Stored entries
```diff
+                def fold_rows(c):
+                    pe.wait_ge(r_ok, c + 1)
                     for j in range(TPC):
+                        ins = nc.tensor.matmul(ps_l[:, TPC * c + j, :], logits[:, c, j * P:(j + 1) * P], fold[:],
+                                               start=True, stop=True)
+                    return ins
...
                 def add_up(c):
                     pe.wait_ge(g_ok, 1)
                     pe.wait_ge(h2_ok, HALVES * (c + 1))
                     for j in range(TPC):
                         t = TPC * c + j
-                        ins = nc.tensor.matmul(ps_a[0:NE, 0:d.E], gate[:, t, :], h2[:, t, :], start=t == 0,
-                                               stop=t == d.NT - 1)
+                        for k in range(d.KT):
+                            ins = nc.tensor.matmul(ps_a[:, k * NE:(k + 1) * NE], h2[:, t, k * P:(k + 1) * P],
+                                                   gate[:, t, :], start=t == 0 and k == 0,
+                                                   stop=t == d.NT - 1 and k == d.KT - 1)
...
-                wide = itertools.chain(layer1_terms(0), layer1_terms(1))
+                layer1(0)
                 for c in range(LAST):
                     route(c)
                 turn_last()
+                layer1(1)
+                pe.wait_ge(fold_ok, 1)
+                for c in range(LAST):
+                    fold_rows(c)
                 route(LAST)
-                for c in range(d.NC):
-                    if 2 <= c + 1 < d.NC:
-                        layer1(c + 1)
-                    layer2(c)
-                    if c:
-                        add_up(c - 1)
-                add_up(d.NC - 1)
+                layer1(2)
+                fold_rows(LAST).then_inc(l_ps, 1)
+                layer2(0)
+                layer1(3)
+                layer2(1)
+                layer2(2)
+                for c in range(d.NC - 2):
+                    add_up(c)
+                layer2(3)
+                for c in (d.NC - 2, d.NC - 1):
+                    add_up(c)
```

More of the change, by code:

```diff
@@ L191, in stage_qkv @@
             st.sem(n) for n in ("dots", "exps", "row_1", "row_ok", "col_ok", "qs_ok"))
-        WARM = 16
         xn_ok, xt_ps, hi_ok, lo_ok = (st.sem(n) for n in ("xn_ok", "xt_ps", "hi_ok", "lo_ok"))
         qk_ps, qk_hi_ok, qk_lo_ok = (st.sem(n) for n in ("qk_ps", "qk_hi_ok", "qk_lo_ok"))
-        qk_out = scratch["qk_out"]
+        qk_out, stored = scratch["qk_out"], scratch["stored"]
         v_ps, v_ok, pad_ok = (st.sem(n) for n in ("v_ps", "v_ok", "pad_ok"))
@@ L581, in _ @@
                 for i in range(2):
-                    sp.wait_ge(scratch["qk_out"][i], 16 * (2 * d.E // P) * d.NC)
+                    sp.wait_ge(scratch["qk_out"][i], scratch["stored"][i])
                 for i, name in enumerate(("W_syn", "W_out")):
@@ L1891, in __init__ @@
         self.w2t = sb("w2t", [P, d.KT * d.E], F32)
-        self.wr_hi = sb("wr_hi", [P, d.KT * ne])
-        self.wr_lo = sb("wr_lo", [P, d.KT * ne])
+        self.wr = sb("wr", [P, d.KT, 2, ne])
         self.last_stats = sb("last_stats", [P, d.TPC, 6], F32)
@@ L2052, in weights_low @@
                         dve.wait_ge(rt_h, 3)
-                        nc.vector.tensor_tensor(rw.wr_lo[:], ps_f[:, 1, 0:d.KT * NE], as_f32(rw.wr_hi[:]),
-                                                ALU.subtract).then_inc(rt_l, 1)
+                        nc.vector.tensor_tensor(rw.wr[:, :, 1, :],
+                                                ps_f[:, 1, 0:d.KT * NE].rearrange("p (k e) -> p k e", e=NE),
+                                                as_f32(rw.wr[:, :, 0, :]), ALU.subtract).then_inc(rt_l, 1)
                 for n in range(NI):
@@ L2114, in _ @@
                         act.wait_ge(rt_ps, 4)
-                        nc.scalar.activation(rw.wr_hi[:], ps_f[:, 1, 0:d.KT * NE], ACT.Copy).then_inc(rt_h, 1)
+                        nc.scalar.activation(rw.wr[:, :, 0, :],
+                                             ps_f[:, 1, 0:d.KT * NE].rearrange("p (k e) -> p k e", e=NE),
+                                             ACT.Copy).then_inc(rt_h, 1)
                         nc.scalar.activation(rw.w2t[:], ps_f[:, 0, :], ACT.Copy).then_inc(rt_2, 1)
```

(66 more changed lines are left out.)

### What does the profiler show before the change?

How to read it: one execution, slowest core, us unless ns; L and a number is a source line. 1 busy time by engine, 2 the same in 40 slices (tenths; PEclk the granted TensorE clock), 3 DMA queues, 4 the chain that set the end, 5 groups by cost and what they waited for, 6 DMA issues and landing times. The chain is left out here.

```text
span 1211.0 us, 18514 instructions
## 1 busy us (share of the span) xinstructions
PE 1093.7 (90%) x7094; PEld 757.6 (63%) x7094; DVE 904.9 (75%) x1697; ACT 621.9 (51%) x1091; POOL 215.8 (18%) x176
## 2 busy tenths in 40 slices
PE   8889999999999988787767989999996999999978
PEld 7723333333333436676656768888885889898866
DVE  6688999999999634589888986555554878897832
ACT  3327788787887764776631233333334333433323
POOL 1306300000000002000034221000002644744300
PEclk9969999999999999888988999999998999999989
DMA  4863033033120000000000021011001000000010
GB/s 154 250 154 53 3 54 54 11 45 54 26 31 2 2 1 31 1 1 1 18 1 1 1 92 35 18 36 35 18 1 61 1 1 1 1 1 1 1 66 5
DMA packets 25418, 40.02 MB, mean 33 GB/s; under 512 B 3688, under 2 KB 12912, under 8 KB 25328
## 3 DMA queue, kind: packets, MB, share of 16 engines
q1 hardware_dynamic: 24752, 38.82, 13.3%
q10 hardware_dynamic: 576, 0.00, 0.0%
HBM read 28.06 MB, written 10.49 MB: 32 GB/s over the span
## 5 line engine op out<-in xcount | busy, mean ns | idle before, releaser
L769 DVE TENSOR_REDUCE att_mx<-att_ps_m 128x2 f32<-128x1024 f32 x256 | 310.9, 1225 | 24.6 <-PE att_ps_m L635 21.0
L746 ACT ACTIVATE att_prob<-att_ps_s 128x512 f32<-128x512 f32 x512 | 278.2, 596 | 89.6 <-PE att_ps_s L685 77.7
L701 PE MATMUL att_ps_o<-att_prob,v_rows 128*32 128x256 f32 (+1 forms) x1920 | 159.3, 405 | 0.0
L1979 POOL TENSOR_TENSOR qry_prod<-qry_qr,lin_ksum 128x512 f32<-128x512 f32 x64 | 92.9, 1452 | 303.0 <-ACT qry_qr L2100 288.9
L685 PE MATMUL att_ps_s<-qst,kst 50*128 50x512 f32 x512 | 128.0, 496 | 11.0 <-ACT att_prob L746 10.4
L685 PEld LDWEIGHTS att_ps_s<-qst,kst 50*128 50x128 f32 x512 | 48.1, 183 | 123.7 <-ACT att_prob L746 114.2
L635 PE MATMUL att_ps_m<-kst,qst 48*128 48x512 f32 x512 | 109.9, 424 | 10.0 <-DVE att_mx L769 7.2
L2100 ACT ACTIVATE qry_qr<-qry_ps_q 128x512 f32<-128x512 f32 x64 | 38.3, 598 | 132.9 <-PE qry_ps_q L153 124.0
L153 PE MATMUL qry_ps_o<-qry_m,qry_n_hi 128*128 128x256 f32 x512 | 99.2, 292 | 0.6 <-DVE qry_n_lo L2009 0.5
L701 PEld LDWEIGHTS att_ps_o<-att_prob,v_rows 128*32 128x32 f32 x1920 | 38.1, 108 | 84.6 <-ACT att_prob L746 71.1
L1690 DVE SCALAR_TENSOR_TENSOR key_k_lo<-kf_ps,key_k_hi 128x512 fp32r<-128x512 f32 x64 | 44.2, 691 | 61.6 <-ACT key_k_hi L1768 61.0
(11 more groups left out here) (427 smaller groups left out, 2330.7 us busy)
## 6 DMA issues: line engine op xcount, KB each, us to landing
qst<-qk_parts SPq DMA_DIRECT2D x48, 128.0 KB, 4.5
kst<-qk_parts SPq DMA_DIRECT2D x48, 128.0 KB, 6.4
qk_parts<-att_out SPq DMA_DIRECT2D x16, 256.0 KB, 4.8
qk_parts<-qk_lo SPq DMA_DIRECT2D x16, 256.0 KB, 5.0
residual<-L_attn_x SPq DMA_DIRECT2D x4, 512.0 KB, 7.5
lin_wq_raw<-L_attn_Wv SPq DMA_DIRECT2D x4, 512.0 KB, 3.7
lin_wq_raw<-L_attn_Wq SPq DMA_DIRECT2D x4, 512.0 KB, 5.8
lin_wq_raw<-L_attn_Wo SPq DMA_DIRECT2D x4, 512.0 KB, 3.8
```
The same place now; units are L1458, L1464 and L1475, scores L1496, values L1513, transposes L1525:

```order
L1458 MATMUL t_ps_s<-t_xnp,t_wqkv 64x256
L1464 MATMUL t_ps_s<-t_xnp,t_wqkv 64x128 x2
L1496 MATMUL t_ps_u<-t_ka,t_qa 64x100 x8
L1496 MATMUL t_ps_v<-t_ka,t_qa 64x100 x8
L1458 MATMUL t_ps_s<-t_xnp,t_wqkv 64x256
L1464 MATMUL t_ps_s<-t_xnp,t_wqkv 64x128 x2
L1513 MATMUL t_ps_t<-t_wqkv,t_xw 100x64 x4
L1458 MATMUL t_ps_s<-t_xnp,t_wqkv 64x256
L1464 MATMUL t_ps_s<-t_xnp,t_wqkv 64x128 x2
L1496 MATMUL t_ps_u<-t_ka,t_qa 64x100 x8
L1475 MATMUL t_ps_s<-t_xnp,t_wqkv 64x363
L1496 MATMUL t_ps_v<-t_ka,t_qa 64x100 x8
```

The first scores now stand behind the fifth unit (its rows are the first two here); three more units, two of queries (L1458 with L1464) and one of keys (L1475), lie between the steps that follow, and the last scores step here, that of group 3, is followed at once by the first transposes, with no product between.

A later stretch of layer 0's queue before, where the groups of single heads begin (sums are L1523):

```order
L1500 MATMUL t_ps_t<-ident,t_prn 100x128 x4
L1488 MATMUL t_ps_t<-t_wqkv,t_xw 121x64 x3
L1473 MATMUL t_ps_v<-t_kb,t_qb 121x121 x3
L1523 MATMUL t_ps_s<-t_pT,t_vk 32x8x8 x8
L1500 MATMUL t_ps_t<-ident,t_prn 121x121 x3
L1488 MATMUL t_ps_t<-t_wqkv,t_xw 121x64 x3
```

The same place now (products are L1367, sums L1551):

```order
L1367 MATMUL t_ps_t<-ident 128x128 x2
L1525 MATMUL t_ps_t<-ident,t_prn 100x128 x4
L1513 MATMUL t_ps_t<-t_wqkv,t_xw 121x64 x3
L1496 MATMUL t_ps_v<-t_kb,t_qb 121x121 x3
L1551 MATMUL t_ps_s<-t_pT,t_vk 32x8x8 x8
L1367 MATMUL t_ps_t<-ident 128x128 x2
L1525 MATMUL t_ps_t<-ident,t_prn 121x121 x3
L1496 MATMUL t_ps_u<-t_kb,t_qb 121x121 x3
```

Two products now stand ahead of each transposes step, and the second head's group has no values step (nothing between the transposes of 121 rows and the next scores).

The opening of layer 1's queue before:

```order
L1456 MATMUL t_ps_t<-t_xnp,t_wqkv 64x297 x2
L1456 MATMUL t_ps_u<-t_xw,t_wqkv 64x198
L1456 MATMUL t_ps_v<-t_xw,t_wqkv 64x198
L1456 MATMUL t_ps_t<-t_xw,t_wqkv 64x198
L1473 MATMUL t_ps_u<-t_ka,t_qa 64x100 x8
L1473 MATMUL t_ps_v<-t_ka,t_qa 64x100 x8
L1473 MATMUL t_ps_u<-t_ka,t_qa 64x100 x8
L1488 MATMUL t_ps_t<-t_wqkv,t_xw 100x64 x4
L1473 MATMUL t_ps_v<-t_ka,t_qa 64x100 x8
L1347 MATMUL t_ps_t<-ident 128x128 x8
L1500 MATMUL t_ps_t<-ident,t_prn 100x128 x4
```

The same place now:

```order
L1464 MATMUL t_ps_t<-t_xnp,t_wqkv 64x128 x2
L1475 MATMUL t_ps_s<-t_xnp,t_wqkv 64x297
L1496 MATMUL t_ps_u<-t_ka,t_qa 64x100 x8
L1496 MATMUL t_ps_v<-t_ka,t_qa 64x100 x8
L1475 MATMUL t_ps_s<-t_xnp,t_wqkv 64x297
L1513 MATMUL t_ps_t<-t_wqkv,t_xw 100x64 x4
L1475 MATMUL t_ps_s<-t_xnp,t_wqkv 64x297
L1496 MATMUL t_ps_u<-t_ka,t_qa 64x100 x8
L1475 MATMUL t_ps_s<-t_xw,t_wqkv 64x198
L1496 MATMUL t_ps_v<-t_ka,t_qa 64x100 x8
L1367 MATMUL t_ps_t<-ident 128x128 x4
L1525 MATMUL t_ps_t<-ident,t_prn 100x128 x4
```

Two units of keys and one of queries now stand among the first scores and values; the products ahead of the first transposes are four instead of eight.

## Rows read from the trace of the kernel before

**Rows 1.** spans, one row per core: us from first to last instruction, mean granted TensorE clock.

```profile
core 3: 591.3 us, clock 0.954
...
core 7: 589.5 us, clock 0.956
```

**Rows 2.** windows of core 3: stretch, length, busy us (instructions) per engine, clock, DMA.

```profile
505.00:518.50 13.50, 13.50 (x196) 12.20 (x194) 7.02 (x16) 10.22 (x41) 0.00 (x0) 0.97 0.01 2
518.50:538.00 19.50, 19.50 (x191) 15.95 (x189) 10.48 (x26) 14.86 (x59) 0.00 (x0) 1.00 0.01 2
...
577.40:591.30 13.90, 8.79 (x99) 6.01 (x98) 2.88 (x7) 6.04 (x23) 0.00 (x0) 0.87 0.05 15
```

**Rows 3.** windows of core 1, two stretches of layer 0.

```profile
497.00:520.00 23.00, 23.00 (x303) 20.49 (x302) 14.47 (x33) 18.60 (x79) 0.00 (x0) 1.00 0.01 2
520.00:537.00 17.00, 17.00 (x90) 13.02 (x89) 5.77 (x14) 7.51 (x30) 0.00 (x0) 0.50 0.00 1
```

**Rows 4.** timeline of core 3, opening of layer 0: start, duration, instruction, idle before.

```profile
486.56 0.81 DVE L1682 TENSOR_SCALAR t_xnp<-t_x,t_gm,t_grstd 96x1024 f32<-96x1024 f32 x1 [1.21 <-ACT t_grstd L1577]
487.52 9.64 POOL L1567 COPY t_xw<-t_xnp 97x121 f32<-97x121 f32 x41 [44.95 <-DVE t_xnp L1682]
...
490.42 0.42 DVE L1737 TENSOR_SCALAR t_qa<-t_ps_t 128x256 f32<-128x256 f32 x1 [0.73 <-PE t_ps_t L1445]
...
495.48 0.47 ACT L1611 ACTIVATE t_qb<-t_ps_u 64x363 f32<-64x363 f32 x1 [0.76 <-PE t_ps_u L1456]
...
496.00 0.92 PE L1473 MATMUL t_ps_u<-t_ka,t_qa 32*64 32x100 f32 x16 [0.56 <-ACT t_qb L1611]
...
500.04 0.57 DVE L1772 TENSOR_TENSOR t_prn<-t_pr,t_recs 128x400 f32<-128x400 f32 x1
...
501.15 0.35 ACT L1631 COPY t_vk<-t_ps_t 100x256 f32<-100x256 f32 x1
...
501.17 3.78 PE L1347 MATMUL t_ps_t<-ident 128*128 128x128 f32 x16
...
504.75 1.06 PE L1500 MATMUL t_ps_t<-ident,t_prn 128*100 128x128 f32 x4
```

**Activity**
Pull every line containing "activation" from the entries above and copy it.

**Answer for the task**
-                        nc.scalar.activation(rw.wr_hi[:], ps_f[:, 1, 0:d.KT * NE], ACT.Copy).then_inc(rt_h, 1)
+                        nc.scalar.activation(rw.wr[:, :, 0, :],
                         nc.scalar.activation(rw.w2t[:], ps_f[:, 0, :], ACT.Copy).then_inc(rt_2, 1)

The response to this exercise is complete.